§ EXERCISE INSTRUCTIONS
Reply with only a number, the count of lines in the listing that include the word "stage".

§ SOURCE MATERIAL
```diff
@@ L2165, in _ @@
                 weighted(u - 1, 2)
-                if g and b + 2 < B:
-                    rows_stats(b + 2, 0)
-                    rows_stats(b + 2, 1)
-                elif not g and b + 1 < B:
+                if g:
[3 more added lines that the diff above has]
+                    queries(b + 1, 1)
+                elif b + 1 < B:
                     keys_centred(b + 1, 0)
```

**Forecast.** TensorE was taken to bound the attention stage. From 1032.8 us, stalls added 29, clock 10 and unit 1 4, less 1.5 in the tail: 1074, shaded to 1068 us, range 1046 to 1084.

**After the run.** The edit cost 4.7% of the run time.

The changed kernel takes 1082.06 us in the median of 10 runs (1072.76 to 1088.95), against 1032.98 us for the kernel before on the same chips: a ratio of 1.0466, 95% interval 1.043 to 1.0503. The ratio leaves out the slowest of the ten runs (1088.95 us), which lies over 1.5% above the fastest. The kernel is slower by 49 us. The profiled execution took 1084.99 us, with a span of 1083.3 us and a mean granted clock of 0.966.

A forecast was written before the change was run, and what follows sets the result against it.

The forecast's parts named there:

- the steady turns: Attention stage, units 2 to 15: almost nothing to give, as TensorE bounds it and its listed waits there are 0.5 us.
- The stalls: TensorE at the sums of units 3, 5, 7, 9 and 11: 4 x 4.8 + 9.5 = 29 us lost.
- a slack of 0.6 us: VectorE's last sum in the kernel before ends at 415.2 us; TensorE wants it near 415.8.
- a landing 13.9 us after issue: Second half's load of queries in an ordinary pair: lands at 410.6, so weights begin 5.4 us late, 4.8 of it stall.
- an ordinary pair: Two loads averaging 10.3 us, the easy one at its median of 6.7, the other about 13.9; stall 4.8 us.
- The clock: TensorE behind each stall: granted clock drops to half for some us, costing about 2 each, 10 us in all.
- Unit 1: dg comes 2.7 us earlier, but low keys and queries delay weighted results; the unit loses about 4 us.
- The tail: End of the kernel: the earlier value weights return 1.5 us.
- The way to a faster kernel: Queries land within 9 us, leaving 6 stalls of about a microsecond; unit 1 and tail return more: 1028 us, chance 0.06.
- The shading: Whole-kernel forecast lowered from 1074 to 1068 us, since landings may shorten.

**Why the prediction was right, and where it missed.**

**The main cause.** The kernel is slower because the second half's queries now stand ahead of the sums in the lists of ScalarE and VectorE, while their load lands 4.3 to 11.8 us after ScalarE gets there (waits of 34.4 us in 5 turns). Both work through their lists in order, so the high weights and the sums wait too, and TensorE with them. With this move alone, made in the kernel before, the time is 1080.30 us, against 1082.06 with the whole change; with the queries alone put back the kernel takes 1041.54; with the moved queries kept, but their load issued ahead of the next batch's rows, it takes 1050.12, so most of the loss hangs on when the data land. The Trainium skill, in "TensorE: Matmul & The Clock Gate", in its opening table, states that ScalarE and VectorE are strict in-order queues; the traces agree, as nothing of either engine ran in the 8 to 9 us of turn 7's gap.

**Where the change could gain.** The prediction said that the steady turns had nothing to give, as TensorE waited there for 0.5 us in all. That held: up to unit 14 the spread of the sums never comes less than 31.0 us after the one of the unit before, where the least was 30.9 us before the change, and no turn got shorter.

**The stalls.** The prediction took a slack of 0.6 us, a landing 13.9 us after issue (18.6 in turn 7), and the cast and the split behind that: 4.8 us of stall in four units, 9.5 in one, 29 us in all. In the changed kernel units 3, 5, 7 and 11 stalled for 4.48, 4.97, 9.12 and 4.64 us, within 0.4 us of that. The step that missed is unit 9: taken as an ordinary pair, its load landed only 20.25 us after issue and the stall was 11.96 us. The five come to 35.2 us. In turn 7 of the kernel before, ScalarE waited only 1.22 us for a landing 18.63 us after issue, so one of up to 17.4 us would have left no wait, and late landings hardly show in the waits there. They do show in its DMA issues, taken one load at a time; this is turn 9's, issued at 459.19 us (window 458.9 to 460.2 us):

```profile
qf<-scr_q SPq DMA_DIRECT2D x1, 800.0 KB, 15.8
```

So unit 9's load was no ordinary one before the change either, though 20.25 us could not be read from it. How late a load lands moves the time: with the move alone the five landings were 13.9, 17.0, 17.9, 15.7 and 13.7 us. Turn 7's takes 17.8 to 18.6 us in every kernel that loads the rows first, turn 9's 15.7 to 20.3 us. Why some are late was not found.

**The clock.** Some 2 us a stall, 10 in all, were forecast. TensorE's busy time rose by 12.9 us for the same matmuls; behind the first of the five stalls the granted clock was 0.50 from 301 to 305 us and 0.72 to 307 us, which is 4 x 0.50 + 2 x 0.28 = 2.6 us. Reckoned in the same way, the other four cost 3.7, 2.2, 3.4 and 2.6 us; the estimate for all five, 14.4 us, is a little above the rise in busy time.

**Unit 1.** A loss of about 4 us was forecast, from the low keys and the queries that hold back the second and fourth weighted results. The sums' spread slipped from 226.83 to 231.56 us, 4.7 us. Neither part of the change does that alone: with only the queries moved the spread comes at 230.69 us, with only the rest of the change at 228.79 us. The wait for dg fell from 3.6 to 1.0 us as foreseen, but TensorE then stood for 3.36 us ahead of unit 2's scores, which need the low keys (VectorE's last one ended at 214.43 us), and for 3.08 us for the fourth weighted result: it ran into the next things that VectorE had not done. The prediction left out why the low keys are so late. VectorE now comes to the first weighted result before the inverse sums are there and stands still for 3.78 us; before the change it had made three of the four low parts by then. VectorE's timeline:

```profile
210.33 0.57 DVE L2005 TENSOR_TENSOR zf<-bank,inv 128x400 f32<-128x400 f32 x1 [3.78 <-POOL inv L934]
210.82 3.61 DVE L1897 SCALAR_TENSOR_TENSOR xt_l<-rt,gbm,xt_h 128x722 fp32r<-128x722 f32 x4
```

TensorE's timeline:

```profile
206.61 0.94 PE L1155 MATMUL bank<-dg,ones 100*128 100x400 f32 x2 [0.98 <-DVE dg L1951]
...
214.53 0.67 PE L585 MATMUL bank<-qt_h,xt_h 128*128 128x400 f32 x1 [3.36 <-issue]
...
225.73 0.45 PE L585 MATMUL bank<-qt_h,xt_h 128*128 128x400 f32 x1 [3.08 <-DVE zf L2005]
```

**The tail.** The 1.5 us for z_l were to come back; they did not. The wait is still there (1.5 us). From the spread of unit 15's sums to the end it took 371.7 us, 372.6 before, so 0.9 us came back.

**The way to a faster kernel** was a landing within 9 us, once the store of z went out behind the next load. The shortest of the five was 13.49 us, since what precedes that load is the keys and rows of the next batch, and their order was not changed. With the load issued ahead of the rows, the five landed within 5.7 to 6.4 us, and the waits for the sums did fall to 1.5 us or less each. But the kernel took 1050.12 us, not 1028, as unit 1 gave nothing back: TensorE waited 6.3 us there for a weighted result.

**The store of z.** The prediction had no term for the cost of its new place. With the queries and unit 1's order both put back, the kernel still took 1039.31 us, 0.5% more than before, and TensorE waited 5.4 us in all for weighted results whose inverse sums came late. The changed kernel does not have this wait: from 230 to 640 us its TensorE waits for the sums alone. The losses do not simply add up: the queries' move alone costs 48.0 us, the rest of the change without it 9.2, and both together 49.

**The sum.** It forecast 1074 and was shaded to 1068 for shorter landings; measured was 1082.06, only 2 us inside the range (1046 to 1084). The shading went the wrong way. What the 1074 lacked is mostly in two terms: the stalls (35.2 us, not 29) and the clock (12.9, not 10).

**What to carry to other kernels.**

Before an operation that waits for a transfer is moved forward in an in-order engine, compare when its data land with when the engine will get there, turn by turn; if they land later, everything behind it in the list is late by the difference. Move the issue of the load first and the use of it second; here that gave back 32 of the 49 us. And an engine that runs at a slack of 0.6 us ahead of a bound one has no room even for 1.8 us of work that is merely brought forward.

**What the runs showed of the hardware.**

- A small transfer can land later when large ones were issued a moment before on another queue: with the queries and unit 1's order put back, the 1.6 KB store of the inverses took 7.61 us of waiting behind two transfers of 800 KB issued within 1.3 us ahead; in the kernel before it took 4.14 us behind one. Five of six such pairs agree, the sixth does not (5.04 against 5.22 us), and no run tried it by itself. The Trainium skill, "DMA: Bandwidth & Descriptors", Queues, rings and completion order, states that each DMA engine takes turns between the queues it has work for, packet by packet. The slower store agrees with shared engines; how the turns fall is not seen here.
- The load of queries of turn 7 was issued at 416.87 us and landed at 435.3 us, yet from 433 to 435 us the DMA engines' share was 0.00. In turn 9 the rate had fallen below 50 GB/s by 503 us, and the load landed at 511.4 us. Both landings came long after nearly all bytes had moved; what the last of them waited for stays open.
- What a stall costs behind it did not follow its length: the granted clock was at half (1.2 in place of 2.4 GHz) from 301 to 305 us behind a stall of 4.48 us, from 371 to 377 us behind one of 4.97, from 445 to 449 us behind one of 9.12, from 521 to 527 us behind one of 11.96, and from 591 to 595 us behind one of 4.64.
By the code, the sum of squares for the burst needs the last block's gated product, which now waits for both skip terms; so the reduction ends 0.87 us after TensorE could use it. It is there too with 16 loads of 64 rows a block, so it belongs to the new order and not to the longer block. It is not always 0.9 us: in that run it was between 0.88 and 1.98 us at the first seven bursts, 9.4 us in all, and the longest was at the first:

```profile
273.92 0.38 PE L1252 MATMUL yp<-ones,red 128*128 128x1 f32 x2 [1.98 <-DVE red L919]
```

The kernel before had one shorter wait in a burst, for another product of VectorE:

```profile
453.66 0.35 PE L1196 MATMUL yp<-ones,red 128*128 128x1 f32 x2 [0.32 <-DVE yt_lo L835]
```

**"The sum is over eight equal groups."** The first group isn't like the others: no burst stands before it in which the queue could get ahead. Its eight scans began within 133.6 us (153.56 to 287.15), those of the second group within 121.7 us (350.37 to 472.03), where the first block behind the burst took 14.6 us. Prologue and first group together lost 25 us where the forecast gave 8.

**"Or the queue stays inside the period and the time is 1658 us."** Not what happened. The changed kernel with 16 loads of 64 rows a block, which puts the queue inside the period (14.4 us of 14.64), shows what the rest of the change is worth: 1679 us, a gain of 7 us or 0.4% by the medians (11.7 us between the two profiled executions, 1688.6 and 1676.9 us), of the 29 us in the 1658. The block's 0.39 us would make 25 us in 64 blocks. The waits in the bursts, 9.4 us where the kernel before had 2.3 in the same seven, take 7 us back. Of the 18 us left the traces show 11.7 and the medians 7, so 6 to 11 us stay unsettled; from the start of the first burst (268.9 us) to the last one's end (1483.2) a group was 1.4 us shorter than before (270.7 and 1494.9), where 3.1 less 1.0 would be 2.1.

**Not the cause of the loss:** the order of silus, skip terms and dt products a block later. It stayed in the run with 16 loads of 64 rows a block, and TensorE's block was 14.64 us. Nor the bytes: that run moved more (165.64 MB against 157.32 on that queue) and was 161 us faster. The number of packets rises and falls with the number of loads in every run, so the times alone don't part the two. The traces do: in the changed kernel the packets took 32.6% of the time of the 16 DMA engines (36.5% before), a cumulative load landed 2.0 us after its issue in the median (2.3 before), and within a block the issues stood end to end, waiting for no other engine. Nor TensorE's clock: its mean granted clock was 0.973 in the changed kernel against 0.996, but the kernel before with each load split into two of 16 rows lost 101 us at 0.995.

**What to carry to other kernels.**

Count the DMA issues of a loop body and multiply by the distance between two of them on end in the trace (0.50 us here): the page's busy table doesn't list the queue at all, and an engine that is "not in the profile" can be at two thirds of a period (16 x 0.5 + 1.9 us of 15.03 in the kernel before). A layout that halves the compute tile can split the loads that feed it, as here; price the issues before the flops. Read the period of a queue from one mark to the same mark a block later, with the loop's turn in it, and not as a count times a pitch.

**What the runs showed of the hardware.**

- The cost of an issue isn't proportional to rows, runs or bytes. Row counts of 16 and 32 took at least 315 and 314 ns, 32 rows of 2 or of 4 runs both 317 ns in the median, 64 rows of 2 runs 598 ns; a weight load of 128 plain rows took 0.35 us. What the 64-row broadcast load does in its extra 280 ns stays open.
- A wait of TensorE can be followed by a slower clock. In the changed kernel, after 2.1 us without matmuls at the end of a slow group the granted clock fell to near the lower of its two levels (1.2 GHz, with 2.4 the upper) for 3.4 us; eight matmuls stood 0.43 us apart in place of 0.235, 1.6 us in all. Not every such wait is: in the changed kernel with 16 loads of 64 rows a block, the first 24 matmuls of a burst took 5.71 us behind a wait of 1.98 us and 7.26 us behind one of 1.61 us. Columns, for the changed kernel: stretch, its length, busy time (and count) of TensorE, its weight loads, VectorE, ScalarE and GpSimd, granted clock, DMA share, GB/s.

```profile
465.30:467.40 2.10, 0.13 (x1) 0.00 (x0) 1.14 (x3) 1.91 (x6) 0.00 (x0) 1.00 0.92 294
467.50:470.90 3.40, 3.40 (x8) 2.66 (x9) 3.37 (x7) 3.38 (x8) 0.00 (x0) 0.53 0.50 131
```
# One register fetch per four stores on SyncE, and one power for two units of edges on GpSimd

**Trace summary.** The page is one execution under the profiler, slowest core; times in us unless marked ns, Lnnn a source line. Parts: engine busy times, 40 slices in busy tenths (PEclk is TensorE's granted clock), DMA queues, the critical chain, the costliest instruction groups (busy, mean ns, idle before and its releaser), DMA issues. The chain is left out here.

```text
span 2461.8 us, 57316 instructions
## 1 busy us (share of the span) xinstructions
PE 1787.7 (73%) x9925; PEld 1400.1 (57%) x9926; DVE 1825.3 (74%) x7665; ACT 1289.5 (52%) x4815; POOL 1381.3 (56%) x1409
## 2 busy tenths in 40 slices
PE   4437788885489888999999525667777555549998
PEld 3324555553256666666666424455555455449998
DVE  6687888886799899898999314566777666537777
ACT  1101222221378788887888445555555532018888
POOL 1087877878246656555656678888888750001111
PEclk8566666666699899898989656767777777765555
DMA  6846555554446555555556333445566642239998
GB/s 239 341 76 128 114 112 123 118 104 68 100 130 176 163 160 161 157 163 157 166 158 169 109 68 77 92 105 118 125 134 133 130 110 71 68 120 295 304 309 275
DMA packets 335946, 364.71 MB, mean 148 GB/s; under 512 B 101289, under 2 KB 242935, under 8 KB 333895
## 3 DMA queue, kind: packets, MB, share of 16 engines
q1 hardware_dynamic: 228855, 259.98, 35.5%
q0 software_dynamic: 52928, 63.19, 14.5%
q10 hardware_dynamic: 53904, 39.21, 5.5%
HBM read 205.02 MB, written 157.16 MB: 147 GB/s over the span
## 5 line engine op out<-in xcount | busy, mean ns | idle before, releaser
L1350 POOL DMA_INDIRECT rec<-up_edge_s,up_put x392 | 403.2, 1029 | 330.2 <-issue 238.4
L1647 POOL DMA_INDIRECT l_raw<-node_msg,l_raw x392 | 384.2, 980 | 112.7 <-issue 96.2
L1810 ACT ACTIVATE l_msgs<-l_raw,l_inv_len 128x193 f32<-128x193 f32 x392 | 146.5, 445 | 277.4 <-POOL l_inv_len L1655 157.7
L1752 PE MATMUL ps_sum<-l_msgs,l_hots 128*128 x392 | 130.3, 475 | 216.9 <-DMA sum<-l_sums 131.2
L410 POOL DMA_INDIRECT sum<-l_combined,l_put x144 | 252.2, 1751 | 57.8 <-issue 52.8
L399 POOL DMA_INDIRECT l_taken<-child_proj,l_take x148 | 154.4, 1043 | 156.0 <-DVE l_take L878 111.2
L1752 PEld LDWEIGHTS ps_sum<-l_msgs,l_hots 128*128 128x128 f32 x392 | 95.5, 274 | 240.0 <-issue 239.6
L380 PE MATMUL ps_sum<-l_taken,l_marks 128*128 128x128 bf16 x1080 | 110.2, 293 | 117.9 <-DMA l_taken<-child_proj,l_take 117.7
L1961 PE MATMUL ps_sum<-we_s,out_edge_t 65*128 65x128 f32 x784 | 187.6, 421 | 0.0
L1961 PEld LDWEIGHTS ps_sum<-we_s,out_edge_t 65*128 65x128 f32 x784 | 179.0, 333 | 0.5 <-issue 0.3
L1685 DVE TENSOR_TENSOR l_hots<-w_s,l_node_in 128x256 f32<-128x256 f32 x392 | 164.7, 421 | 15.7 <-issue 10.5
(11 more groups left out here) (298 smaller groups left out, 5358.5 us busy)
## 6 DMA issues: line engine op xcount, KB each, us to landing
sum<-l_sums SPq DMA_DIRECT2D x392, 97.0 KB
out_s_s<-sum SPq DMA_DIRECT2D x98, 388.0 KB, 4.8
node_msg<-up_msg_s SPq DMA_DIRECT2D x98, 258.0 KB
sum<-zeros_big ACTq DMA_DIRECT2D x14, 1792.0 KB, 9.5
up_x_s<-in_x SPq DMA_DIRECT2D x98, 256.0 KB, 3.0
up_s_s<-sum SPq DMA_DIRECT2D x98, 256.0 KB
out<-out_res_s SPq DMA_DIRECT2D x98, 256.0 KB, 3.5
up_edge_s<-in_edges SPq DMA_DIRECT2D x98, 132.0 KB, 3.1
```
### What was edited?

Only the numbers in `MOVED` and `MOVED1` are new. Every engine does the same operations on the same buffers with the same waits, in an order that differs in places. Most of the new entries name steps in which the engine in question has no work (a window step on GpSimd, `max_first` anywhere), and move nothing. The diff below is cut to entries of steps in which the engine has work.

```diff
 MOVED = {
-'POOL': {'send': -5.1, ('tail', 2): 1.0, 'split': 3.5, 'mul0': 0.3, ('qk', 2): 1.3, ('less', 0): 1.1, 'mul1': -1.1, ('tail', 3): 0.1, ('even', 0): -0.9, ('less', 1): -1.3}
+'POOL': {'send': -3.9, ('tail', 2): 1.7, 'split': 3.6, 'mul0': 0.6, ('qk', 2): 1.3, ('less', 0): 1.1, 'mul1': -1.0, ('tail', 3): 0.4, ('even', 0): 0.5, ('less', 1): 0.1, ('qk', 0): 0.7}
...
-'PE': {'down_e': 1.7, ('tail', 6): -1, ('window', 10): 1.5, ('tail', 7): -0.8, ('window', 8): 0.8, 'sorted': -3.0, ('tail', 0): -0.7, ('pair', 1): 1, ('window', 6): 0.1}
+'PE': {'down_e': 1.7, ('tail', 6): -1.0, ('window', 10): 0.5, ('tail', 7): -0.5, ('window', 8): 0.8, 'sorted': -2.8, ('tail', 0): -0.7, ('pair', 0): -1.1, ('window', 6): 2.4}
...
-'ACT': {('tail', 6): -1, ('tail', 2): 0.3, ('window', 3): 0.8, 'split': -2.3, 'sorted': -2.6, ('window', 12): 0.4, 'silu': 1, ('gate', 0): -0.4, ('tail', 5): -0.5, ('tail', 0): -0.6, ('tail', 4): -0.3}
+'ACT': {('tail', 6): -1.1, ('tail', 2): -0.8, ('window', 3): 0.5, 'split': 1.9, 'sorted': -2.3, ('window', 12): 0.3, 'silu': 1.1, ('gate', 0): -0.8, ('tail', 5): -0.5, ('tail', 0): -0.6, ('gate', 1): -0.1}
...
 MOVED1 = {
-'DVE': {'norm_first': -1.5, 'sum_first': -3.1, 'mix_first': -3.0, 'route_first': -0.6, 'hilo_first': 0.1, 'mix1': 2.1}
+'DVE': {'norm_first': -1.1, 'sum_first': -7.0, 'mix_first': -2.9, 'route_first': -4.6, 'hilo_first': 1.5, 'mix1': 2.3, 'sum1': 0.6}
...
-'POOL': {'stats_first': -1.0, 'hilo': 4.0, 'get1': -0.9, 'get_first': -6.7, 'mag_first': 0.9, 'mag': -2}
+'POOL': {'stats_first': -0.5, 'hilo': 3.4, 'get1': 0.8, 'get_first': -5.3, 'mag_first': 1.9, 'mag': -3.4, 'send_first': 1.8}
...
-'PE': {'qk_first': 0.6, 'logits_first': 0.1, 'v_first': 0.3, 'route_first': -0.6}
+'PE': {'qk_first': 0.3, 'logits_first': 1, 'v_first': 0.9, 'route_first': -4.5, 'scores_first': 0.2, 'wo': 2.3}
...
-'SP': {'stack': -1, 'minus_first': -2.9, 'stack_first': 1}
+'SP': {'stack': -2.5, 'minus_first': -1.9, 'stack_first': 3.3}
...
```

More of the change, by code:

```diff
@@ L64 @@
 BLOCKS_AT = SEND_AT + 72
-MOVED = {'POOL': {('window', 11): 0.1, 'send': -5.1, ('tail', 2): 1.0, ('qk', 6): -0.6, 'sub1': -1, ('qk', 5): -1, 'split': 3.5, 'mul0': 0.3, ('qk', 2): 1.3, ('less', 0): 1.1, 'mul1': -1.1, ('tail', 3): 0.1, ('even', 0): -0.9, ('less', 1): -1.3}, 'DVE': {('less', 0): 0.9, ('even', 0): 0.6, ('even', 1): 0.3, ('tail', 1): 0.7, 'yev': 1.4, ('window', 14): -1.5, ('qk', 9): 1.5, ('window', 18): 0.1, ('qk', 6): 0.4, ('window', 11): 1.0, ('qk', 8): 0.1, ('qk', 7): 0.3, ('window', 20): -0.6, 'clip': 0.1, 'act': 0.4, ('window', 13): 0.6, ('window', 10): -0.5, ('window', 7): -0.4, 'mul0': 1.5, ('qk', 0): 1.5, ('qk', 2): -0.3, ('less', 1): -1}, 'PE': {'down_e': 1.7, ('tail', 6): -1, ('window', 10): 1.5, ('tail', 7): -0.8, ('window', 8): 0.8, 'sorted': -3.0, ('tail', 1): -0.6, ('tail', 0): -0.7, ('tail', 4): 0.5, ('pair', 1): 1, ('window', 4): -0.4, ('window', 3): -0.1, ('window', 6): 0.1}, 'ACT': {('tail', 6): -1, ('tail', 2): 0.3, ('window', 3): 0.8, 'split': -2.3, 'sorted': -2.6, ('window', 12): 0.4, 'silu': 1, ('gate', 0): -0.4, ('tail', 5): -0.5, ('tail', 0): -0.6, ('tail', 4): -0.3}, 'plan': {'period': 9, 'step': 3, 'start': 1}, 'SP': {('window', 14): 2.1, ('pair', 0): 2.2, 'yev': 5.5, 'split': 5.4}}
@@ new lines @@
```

§ ANSWER BOX
2